25/09/2020 – Costituisce danno erariale assumere nello staff del sindaco un dipendente

Costituisce danno erariale assumere nello staff del sindaco un dipendente
di Luigi Oliveri

Costituisce danno erariale assumere a tempo indeterminato nello staff del sindaco un lavoratore già dipendente dello stesso comune, ponendolo in aspettativa ed attribuendogli maggiorazioni stipendiali.

La sentenza della Corte dei conti, Terza sezione giurisdizionale d’appello 26/2/2020, n. 76 accoglie l’appello proposto dal Procuratore contro la sentenza di prime cure, e chiarisce che l’emolumento particolare previsto dall’articolo 90, comma 3, del dlgs 267/2000 si applica solo a personale proveniente dall’esterno, che non abbia, quindi, in corso un rapporto di lavoro col comune.
Per comprendere meglio la questione, occorre ricordare le previsioni dell’articolo 90 citato prima, che consente la costituzione di uffici di staff agli organi di governo locale. Questi uffici possono essere composti da chi sia già dipendente del comune (come ovvio), o, «da collaboratori assunti con contratto a tempo determinato, i quali, se dipendenti da una pubblica amministrazione, sono collocati in aspettativa senza assegni».
Non ci si lasci ingannare dal sostantivo «collaboratori»: si tratta di lavoratori subordinati. Il successivo comma 2 spiega che a questi dipendenti assunti con contratto a tempo determinato si applica la contrattazione collettiva del comparto funzioni locali.

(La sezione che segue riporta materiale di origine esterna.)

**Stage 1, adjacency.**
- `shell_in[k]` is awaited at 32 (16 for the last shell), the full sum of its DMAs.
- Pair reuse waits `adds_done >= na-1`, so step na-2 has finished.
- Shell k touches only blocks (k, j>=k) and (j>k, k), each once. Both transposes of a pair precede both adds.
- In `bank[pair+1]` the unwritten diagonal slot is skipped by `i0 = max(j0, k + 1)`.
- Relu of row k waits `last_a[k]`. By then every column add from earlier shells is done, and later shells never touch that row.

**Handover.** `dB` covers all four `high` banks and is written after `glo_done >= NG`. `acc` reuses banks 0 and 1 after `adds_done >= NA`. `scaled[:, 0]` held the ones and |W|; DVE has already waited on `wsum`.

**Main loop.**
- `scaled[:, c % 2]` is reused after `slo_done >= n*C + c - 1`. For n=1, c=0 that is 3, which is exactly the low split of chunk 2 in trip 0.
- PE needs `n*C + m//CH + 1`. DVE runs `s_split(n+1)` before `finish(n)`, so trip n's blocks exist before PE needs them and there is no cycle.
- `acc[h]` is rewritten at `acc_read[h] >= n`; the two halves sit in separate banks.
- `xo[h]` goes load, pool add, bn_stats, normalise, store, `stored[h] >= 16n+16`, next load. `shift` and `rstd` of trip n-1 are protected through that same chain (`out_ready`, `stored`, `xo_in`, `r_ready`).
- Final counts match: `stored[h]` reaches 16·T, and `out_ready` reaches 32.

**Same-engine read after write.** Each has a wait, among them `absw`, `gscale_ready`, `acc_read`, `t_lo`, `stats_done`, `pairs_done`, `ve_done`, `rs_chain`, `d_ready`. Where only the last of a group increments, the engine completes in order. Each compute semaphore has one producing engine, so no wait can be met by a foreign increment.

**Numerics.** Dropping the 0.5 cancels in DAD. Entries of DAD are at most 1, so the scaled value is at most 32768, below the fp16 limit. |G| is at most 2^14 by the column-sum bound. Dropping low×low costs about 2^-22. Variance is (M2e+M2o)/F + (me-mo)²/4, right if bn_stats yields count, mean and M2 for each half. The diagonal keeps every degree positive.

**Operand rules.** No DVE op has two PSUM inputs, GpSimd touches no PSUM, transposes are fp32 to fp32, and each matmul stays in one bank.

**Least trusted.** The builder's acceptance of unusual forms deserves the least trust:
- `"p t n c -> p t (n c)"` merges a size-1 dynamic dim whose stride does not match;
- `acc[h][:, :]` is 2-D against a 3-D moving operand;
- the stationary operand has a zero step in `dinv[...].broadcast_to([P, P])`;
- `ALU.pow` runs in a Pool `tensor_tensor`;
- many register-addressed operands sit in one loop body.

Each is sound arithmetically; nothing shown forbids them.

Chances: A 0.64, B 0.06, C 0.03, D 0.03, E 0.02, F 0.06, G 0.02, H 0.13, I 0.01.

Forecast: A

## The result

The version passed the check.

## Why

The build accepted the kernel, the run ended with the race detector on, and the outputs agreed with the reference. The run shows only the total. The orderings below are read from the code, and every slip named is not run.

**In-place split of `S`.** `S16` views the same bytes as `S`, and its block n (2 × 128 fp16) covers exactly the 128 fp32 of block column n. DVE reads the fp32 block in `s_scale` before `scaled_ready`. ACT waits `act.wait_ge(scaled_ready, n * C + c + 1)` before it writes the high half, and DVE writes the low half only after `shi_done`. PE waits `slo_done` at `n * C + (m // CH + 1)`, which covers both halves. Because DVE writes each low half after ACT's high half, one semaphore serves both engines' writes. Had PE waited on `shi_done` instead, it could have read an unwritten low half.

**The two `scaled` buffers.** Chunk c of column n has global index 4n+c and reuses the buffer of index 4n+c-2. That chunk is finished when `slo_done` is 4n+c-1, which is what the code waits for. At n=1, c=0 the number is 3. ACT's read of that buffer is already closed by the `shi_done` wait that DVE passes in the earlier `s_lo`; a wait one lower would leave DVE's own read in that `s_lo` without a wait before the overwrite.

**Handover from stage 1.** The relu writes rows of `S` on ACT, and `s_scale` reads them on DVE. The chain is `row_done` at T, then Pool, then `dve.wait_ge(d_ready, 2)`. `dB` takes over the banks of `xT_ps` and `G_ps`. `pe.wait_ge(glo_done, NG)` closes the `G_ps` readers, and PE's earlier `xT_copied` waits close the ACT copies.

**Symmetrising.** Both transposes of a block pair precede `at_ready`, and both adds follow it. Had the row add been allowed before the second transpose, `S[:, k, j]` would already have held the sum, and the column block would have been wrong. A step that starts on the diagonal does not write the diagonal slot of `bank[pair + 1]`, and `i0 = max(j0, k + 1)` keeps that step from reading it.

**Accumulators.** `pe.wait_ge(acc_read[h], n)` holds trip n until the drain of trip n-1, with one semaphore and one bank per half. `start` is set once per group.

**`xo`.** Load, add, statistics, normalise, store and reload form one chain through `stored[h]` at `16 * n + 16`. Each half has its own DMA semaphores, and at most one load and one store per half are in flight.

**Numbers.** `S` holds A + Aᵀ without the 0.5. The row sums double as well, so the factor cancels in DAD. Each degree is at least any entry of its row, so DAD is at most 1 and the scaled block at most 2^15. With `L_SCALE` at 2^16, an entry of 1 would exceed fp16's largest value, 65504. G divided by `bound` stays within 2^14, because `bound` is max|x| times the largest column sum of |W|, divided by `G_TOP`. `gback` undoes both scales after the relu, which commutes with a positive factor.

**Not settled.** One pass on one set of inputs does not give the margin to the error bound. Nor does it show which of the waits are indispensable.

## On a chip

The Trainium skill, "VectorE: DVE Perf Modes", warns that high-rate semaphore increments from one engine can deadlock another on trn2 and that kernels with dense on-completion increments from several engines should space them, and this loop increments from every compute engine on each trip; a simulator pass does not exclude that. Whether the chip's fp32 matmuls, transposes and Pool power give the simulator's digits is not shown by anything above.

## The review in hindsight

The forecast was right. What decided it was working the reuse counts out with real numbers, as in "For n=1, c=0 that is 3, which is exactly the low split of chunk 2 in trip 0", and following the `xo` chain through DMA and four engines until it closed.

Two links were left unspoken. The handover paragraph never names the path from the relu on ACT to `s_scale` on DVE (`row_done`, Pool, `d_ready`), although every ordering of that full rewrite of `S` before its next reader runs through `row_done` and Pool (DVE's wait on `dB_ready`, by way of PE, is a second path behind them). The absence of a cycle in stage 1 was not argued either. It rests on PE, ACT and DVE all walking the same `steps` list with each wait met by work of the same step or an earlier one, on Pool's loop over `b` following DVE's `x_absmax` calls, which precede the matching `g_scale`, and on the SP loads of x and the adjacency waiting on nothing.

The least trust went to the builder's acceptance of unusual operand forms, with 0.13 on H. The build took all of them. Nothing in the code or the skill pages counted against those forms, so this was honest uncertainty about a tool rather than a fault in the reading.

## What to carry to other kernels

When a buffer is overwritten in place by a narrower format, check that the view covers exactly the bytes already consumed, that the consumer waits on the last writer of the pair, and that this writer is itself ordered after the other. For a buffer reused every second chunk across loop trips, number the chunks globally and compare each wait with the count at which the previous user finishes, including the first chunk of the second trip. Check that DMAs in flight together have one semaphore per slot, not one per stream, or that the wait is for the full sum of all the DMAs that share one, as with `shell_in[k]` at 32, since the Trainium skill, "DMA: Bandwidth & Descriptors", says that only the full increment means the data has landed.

Ed entra in ballo il comma 3, ai sensi del quale «con provvedimento motivato della giunta, al personale di cui al comma 2 il trattamento economico accessorio previsto dai contratti collettivi può essere sostituito da un unico emolumento comprensivo dei compensi per il lavoro straordinario, per la produttività collettiva e per la qualità della prestazione individuale».
L’emolumento unico è particolarmente interessante, perché consente un trattamento economico superiore all’ordinario e la comprensività della produttività ne forfettizza il valore, sottraendo la valutazione alle verifiche dell’organismo indipendente di valutazione o del nucleo di valutazione.

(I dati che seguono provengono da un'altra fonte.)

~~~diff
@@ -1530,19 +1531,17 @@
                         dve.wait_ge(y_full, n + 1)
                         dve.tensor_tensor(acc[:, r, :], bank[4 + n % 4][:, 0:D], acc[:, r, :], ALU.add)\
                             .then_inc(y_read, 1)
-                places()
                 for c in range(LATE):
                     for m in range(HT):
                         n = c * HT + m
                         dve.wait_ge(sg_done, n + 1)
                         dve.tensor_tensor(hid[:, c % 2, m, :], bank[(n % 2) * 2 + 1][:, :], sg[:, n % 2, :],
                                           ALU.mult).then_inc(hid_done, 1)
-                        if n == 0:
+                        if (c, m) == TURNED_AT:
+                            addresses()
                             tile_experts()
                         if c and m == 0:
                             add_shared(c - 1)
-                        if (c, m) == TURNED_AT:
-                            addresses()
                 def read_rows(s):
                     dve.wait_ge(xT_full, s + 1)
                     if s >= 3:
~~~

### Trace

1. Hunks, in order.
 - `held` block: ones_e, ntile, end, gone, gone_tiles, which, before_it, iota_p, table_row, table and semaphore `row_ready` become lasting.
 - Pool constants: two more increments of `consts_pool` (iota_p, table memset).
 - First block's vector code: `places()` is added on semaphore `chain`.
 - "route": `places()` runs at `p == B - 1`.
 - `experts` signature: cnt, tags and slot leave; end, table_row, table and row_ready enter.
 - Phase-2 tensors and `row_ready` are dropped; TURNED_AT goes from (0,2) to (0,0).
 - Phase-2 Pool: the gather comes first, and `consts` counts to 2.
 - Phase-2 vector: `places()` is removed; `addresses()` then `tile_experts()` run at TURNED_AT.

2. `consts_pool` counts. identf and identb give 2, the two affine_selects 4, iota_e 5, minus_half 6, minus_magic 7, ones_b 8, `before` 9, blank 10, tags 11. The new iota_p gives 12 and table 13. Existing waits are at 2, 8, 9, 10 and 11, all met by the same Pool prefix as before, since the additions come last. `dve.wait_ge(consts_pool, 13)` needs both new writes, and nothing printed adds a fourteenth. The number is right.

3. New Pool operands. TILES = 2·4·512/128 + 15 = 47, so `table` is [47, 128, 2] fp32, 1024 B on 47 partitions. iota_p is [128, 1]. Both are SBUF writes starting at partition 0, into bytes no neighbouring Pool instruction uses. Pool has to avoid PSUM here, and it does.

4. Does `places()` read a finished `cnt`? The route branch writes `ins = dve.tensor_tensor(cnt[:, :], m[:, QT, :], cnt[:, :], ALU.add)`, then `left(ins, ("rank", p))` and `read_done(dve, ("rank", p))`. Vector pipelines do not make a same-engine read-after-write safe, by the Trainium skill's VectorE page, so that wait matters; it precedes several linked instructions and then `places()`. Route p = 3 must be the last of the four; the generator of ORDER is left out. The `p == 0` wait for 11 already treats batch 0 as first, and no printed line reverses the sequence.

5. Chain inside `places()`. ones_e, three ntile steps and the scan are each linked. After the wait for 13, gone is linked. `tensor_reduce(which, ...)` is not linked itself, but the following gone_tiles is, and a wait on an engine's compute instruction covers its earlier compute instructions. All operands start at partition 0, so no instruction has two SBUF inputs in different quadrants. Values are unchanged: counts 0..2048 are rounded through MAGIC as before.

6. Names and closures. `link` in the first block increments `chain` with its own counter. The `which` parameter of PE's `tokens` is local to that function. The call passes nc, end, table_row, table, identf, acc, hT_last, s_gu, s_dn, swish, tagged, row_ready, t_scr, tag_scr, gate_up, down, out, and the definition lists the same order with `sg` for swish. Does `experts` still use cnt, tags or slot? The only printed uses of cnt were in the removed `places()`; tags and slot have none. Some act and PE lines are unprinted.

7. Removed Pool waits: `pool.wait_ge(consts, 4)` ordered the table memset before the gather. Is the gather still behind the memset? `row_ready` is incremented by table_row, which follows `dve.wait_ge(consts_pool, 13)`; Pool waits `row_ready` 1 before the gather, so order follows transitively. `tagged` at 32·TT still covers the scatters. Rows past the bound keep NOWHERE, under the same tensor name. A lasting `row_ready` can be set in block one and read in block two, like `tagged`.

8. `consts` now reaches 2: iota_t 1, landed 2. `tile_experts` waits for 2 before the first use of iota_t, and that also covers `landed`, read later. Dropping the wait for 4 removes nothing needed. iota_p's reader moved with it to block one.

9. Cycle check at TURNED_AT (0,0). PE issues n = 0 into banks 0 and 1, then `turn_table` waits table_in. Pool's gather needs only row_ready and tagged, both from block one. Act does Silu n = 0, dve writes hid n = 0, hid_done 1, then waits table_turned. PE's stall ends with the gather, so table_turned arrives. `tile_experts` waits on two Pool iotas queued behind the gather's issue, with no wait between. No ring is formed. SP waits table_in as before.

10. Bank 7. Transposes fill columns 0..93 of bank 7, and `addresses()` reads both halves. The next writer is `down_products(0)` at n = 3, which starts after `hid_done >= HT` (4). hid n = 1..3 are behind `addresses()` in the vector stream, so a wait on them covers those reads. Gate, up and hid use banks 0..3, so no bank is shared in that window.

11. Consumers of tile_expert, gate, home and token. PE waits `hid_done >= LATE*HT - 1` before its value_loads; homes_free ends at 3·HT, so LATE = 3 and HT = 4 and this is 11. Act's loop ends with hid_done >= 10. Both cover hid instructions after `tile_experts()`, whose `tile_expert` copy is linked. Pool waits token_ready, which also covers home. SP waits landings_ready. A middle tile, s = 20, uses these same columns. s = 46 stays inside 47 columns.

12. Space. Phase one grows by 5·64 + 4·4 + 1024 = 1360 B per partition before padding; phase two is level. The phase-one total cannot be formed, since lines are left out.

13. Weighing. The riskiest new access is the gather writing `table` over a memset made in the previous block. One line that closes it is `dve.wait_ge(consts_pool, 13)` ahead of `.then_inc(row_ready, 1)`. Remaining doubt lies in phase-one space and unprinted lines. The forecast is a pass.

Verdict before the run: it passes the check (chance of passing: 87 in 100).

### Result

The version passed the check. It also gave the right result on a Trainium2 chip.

La tentazione, quindi, di molti sindaci di rafforzare il rapporto di fiducia con i componenti dello staff assicurando loro trattamenti economici vantaggiosi è forte. Nel caso di specie, quindi, si è ricorsi a un espediente: per consentire al dipendente comunale individuato come componente dello staff di godere dell’emolumento unico, lo si è fatto porre in aspettativa e lo si è assunto con contratto a tempo determinato. Dando così la forma e l’apparenza della sussistenza dei presupposti per l’attribuzione dell’emolumento unico.
Ma, la magistratura contabile non accoglie l’espediente. La sentenza della Terza Sezione d’appello è drastica nel rilevare che «l’assunzione con contratto di lavoro subordinato riguardava solo il personale esterno», aggiungendo che le disposizioni dell’articolo 90 del Tuel concernenti l’emolumento unico sono «da riferire ai dipendenti di una pubblica amministrazione diversa da quella che ne dispone l’assunzione temporanea».

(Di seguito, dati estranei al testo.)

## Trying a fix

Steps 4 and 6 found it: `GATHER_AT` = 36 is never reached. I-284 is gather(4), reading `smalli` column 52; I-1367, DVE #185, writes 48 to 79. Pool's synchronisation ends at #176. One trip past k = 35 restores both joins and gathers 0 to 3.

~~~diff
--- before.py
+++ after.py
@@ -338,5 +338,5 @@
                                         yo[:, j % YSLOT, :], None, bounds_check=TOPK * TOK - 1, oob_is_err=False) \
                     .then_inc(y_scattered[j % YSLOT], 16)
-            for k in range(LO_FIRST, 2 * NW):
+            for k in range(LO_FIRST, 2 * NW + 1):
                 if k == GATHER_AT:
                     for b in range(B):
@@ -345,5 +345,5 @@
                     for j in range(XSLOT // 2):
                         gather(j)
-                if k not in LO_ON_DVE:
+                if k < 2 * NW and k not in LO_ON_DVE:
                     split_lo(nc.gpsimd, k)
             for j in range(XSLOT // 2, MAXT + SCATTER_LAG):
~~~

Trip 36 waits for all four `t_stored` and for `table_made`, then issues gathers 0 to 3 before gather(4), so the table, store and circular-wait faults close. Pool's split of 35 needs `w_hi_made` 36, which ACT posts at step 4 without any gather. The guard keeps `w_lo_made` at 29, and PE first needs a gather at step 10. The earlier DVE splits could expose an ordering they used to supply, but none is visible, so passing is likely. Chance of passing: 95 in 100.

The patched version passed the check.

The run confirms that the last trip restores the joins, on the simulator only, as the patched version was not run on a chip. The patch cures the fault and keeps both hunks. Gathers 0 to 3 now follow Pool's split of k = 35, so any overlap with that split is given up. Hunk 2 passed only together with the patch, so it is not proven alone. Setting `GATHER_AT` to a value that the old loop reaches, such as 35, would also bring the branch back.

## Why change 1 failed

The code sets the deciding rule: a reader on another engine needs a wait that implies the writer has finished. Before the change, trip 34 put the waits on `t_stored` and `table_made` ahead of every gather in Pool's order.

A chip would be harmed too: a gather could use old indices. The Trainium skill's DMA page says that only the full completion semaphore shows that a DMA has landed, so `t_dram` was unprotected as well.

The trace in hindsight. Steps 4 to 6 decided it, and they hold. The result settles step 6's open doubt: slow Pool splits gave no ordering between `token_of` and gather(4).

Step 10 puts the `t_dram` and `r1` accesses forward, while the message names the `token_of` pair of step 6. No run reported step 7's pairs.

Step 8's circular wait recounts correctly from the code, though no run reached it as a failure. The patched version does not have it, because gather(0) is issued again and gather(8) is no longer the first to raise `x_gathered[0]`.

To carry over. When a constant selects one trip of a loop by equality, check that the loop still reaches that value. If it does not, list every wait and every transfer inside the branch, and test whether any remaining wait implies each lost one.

La sentenza indirettamente evidenzia l’assurdità della pratica molto diffusa di consentire a un medesimo dipendente pubblico di condurre con lo stesso datore di lavoro due rapporti di lavoro: uno quiescente, grazie all’aspettativa; un altro attivo, meglio remunerato, connesso ad un rapporto a tempo indeterminato.
Si tratta di una modalità oggettivamente irrazionale e paradossale di gestione del rapporto di lavoro, che aggira in modo chiaro le regole normative e contrattuali sulla percezione del trattamento economico e sulle progressioni di carriera.
È da sottolineare che questo paradosso tecnico-giuridico è in parte ammesso dall’articolo 19, comma 6, del dlgs 165/2001, a proposito degli incarichi dirigenziali a contratto. Essi sono consentiti, infatti, anche a persone «che abbiano conseguito una particolare specializzazione professionale, culturale e scientifica desumibile dalla formazione universitaria e post universitaria, da pubblicazioni scientifiche e da concrete esperienze di lavoro maturate per almeno un quinquennio, anche presso amministrazioni statali, ivi comprese quelle che conferiscono gli incarichi».
Di questa previsione, moltissime amministrazioni hanno preso in considerazione solo l’ultima parte, volta a consentire gli incarichi dirigenziali a contratto a chi già sia dipendente della amministrazione conferente, previa aspettativa. Trascurando, spessissimo, invece, la verifica dei requisiti di elevata professionalità richiesta, che dovrebbe porre un limite molto ristretto al paradosso della contemporanea conduzione di due rapporti di lavoro con lo stesso ente.